También nos llama la atención, en ese formar familia, la poca vigilancia de las instituciones a lo que constituye la unidad básica de la sociedad. Dicho lo cual, deberíamos repensar en otros sistemas económicos más justos. El actual es una máquina social de producción excluyente, que suele marginar a los más débiles, condenándolos a experiencias migratorias verdaderamente crueles de separación. Esta galopante decadencia de principios, en la actual coyuntura de mundialización, conduce a la falta de un trabajo decente, puesto que hasta las mismas políticas sociales no suelen responder de manera equitativa a los diversos empleadores, ya sean trabajadores nacionales o migrantes. Olvidamos que la justicia social es la piedra angular que nos armoniza. Deberíamos, sin duda, poner más atención en esos trabajadores que son objeto de explotación, discriminación y violencia. Con demasiada reiteración, no pueden acogerse, ni ellos, ni tampoco sus familias, a los sistemas de protección más básicos. Es hora, pues, de despertar y de ver el tipo de sociedad que hemos de construir. Hasta ahora la hemos dividido en dos; aquellos que lo tienen todo, mientras hay otros que no tienen nada. Aquí radica la gran injusticia, la de las tremendas desigualdades. En las Américas, por citar un dato recientísimo, faltan 800.000 profesionales de sanidad, además de estar mal distribuidos al concentrarse básicamente en zonas urbanas o con mayores recursos económicos.
Indudablemente, el futuro de esta sociedad, que aspira a ser unidad y por aquello de respetarnos, no le pongamos grilletes al alba, va a depender, en gran parte, de la familia, al presente tan golpeada y tan incomprendida como jamás.
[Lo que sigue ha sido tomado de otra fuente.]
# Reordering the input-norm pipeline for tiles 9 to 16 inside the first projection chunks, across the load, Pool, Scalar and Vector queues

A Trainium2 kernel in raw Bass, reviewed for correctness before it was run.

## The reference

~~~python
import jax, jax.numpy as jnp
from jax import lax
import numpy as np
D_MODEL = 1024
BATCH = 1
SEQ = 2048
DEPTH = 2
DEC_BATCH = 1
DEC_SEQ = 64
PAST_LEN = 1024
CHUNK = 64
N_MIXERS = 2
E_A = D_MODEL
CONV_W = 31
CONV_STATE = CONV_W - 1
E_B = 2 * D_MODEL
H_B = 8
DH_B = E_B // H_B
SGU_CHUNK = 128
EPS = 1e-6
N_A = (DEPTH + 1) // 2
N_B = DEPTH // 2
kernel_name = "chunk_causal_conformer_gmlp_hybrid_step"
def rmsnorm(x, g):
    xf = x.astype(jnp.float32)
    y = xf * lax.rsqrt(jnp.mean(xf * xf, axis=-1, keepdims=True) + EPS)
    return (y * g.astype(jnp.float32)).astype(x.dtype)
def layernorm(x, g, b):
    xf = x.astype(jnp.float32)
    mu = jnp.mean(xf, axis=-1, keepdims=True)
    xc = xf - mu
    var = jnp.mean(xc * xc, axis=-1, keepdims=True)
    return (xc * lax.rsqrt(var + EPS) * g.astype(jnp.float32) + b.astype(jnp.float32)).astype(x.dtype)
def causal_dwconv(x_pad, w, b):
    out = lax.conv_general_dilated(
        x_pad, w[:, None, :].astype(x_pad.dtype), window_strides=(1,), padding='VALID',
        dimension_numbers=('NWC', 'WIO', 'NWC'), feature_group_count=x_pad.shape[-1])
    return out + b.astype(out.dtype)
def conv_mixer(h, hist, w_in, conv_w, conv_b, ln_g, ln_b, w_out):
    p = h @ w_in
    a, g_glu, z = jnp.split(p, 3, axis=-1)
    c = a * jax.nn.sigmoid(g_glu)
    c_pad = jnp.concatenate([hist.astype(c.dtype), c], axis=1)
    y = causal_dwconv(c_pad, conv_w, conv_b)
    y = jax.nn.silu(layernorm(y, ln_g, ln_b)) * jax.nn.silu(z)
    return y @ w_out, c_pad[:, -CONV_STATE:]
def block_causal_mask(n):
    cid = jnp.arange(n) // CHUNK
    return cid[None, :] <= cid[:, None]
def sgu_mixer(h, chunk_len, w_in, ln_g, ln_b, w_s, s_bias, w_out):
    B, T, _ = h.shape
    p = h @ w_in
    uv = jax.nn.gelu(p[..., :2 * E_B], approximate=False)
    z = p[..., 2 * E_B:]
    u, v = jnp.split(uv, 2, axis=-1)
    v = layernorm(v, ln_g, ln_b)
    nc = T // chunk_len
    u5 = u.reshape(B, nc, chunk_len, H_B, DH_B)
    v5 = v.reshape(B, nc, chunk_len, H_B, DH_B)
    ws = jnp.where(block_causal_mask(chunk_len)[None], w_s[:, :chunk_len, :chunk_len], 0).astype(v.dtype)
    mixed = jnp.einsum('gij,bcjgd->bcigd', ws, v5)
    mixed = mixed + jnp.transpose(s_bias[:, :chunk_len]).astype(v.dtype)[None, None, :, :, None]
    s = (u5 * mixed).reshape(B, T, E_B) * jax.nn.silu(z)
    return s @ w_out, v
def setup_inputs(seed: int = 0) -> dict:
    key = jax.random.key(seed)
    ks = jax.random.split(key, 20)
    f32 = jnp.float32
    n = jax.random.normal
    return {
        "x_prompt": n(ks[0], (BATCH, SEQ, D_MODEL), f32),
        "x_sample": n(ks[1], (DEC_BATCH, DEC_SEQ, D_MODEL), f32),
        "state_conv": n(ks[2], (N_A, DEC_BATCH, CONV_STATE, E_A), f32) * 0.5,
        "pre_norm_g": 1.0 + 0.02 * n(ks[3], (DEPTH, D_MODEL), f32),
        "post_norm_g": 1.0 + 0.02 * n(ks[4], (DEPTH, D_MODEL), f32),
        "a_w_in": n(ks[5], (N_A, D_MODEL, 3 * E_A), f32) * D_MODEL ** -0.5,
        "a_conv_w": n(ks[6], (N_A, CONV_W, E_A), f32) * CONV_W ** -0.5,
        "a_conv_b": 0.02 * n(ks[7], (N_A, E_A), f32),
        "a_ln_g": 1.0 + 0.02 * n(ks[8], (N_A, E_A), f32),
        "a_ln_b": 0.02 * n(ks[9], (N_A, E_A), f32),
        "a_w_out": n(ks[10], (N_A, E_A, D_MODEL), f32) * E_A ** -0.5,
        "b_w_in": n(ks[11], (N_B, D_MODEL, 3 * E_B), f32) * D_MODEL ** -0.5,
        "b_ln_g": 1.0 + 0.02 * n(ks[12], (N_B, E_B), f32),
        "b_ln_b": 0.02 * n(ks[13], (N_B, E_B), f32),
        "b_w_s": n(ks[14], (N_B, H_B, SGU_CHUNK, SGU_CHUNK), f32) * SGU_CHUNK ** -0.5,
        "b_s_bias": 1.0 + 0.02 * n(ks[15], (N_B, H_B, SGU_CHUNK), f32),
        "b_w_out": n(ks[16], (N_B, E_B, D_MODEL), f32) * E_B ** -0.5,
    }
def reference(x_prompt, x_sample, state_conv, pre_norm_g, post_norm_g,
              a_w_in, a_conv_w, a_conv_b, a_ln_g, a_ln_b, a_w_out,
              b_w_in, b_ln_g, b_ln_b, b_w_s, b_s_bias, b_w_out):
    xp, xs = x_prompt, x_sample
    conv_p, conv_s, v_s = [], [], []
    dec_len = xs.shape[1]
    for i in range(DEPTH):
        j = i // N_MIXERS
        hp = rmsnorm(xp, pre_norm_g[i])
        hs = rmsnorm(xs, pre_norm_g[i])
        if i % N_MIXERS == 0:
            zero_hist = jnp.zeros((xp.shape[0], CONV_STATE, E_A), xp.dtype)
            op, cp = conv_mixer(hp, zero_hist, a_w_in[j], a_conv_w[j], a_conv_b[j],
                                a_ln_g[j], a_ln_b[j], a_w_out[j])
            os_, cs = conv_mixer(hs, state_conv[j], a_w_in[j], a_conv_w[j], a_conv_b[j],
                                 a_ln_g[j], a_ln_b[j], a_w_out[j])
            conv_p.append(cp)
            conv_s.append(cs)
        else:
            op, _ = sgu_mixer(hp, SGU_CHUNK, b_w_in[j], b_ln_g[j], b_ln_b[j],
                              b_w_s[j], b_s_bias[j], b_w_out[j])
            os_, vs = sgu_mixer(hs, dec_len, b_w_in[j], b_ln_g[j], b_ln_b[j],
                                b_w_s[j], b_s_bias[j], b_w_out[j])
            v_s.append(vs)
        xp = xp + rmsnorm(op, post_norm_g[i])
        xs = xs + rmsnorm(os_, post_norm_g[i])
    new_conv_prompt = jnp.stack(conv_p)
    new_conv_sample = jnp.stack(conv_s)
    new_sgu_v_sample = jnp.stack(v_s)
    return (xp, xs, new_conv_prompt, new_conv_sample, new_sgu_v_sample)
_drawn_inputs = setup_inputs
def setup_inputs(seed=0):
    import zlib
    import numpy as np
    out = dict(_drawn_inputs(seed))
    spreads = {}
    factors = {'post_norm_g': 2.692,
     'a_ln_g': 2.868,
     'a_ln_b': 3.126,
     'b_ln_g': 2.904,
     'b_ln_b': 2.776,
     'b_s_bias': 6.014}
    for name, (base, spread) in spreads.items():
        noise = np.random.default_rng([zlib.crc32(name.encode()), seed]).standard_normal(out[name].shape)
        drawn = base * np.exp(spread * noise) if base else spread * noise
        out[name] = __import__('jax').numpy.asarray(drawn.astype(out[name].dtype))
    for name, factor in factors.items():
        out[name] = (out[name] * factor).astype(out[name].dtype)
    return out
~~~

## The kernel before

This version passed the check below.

Ahora bien, la mayor división que existe hoy en el mundo es entre la mitad de nuestro futuro, que estará bien educada, y la otra mitad, que se quedará atrás. Y los que se han quedado atrás incluyen a 75 millones de niños y 10 millones de refugiados, en zonas de conflicto u otras emergencias, cuya educación se ha visto interrumpida y para los que la ausencia de educación refleja una promesa incumplida. Algo tremendo, si se tiene en cuenta que el ser humano no es más que lo que la educación hace de él.
Prosiguiendo, bajo esa llamada de atención, en lo que es base y lugar donde las gentes aprenden por primera vez los valores que les guían durante todo su caminar frente al otro, a compartir y a convivir, a conocerse y a reconocerse, es menester acusarse a uno mismo. Sería buen comienzo para esa transformación armónica que todos decimos desear. El bien comienza por el yo para concertarse luego con todos. Sea como fuere, también nos conviene estar alerta ante las grandes amenazas para las familias, como es el aborto, la eutanasia y el suicidio asistido. Por otra parte, convendría que nos interrogáramos sobre esa falta de ayudas e incentivos; ya sea para acompañar a las familias en su rol educativo, mediante las escuelas de padres; ya sea para estimular la estabilidad de la unión conyugal mediante centros de terapia familiar; ya sea para acoger a los abuelos, nuestra memoria viva, y con ellos estarían asegurados la transmisión de los grandes valores a sus nietos, que son el porvenir del mañana. En consecuencia, urge que recapacitemos, cuando menos para que este nudo de tormentos humanos no acabe ahorcándonos como especie. Mal que nos pese, estamos predestinados a entendernos y a vincularnos familiarmente, a través del bálsamo reconciliador del amar de amor amar, para todo tiempo y edades. No perdamos más estaciones, restaurémoslo para el alma, el cambio será patente. ¡Bravo!